Implications for Future Work
The results of the current study indicate that there is little or no change in known parental risk factors related to child anxiety and depression in this sample. Given that parental components do not seem to add to the effect of child-alone interventions, we argue that future interventions should actively target modifiable parental factors such as parent’s psychopathology, family functioning, parenting style and parental practices, and investigate whether doing so would increase the effect of combined interventions.
To enhance the effect of parent sessions in Emotion, one could move from a child-focused to a more parent-focused approach, where children do not attend most parent sessions. Furthermore, one could target parental factors linked to child anxiety and depression and increase intensity. Our results show that some of the parenting skills improved during the intervention, i. e. parents’ symptoms, Managing emotions and Dealing with negative emotions. Although no causal inferences can be drawn, this suggests a stronger emphasis on these topics in the parent component of Emotion.

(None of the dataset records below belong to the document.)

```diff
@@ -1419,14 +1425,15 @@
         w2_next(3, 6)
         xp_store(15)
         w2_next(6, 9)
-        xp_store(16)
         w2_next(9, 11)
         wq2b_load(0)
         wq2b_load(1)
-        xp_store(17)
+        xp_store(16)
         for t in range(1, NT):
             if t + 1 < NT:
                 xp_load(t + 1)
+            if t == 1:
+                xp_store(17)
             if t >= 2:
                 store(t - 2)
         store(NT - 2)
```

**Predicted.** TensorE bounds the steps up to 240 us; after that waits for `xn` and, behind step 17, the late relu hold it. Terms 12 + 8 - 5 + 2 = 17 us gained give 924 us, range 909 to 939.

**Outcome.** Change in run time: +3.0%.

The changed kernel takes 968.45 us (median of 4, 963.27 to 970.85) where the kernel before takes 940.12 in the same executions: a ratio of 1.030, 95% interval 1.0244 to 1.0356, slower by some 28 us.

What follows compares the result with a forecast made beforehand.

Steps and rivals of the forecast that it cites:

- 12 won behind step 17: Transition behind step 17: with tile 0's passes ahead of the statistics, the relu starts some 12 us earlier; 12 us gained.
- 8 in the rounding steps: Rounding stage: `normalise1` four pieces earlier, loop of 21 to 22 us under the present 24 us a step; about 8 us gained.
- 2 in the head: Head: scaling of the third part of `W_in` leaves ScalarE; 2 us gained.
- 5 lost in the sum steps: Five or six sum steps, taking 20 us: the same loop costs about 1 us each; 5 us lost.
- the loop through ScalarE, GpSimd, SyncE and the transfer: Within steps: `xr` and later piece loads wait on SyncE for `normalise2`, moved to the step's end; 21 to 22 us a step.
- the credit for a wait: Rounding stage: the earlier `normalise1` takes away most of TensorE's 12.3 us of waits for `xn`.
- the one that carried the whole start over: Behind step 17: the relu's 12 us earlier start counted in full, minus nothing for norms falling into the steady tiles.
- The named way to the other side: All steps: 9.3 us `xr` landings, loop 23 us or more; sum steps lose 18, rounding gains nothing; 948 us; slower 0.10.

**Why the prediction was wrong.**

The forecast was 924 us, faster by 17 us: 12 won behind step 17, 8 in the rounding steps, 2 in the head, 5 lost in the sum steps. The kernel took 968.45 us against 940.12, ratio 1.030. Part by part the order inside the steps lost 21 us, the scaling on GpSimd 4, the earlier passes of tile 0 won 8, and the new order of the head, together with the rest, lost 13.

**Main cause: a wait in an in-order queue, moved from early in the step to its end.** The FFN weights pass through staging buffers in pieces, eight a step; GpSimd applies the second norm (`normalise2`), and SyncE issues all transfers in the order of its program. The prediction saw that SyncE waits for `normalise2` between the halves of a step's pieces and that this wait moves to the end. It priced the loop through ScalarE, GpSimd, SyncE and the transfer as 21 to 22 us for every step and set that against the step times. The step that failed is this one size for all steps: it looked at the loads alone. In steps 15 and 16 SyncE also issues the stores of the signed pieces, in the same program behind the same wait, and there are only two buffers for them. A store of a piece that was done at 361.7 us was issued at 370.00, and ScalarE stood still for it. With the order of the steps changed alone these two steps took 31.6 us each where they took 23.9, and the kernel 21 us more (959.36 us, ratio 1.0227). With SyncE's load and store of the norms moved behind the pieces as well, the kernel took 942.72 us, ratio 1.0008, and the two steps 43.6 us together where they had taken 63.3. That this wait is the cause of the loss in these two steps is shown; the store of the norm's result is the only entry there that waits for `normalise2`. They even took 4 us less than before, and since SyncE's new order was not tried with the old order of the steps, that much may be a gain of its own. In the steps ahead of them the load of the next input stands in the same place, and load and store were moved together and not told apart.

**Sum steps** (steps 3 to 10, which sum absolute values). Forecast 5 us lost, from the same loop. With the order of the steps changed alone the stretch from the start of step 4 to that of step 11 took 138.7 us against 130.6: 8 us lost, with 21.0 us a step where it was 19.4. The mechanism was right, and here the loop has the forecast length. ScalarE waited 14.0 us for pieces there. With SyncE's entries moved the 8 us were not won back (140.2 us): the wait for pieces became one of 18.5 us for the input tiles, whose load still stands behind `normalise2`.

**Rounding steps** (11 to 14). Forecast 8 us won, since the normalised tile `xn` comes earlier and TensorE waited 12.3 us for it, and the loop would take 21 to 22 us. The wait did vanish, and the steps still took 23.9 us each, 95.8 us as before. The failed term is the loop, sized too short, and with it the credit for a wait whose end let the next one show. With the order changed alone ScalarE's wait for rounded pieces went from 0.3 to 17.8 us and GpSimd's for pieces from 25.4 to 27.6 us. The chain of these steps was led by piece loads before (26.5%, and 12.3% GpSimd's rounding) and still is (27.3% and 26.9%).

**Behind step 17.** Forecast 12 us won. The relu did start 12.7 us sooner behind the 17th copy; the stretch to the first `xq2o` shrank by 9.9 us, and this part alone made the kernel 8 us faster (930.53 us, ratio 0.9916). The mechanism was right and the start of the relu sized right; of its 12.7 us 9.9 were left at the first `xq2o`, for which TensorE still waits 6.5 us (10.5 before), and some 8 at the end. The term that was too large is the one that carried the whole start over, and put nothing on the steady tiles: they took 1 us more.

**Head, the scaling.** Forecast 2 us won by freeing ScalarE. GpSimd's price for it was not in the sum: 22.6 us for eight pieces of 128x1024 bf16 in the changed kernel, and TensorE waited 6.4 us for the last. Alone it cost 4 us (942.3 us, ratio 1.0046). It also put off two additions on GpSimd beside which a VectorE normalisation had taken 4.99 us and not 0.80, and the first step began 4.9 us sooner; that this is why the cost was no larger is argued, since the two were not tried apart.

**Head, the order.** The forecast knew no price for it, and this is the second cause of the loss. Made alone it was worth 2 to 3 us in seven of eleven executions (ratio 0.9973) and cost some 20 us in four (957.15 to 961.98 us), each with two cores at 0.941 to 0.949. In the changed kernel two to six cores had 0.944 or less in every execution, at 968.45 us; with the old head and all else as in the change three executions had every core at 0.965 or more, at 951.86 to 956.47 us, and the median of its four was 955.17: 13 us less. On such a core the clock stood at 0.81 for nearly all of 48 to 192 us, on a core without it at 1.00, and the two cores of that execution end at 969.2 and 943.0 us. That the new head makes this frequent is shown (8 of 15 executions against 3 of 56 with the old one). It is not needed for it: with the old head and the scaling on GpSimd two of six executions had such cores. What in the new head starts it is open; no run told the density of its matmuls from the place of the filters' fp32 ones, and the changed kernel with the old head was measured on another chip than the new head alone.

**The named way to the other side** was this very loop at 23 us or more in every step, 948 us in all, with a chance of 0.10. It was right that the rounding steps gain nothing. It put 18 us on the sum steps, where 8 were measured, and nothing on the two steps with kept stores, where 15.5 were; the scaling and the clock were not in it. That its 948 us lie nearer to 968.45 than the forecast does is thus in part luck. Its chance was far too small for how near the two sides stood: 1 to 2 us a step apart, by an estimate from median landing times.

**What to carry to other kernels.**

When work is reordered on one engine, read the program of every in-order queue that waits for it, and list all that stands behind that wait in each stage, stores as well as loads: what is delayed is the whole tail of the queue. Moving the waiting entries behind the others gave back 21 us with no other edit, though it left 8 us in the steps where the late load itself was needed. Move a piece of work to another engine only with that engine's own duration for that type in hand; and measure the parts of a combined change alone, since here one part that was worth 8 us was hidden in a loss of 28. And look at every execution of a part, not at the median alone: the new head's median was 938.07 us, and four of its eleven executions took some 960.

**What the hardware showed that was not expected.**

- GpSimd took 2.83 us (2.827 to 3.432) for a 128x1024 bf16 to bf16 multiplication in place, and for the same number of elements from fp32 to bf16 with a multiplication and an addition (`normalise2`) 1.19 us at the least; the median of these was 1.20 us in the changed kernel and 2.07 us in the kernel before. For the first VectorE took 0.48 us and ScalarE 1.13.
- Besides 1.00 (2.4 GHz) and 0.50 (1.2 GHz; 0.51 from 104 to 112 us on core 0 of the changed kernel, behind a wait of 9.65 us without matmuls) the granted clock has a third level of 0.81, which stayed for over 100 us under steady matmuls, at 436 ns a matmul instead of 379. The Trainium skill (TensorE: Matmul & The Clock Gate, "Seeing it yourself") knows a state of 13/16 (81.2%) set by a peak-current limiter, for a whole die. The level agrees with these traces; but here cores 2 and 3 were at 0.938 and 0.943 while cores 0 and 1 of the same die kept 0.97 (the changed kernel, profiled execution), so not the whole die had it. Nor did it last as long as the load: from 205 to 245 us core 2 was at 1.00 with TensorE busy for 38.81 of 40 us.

If children are included in parents’ sessions, the focus should have a stronger emphasis on improving the parent–child relationship, i.e. by working on communication, talking about the child’s emotional difficulties, improving trust and independence and avoiding derogatory remarks (Agerup et al., 2015). Lastly, reducing the amount of talk to include more exercises between parents might add to the effect of parent sessions [2]. Changes should then be tested and compared to a control group with no parental involvement to ensure its effectiveness.
Future research could also examine the longitudinal relationships between these parental factors and children’s symptoms in preventive interventions, such as Emotion. This could shed light on how these factors can hinder or promote children’s progress and the directionality of any effects. Further, this information may illuminate how, or if we should include parents in future preventive interventions.
Conclusion
There were no differences in effects between parents in the five parent group sessions and brochure conditions in terms of parental factors linked to child anxiety and depression. This suggests that the less resource-demanding delivery format, a psychoeducational brochure, may be applied. In addition, there were small changes in parental factors in the total sample, highlighting a potential to further develop the parent component of Emotion, and possibly other parental components, to enhance effects on parental factors, and potentially child symptoms long term.
Acknowledgements
We thank Nancy Lea Eik-Nes, Associate Professor Emerita at the Norwegian University for Science and Technology (NTNU), for feedback on the scientific writing, which greatly improved the manuscript.
Declarations
Conflict of interest
Kristin Martinsen receives royalties from the sale of Emotion manuals. The rest of the authors declare no competing interests.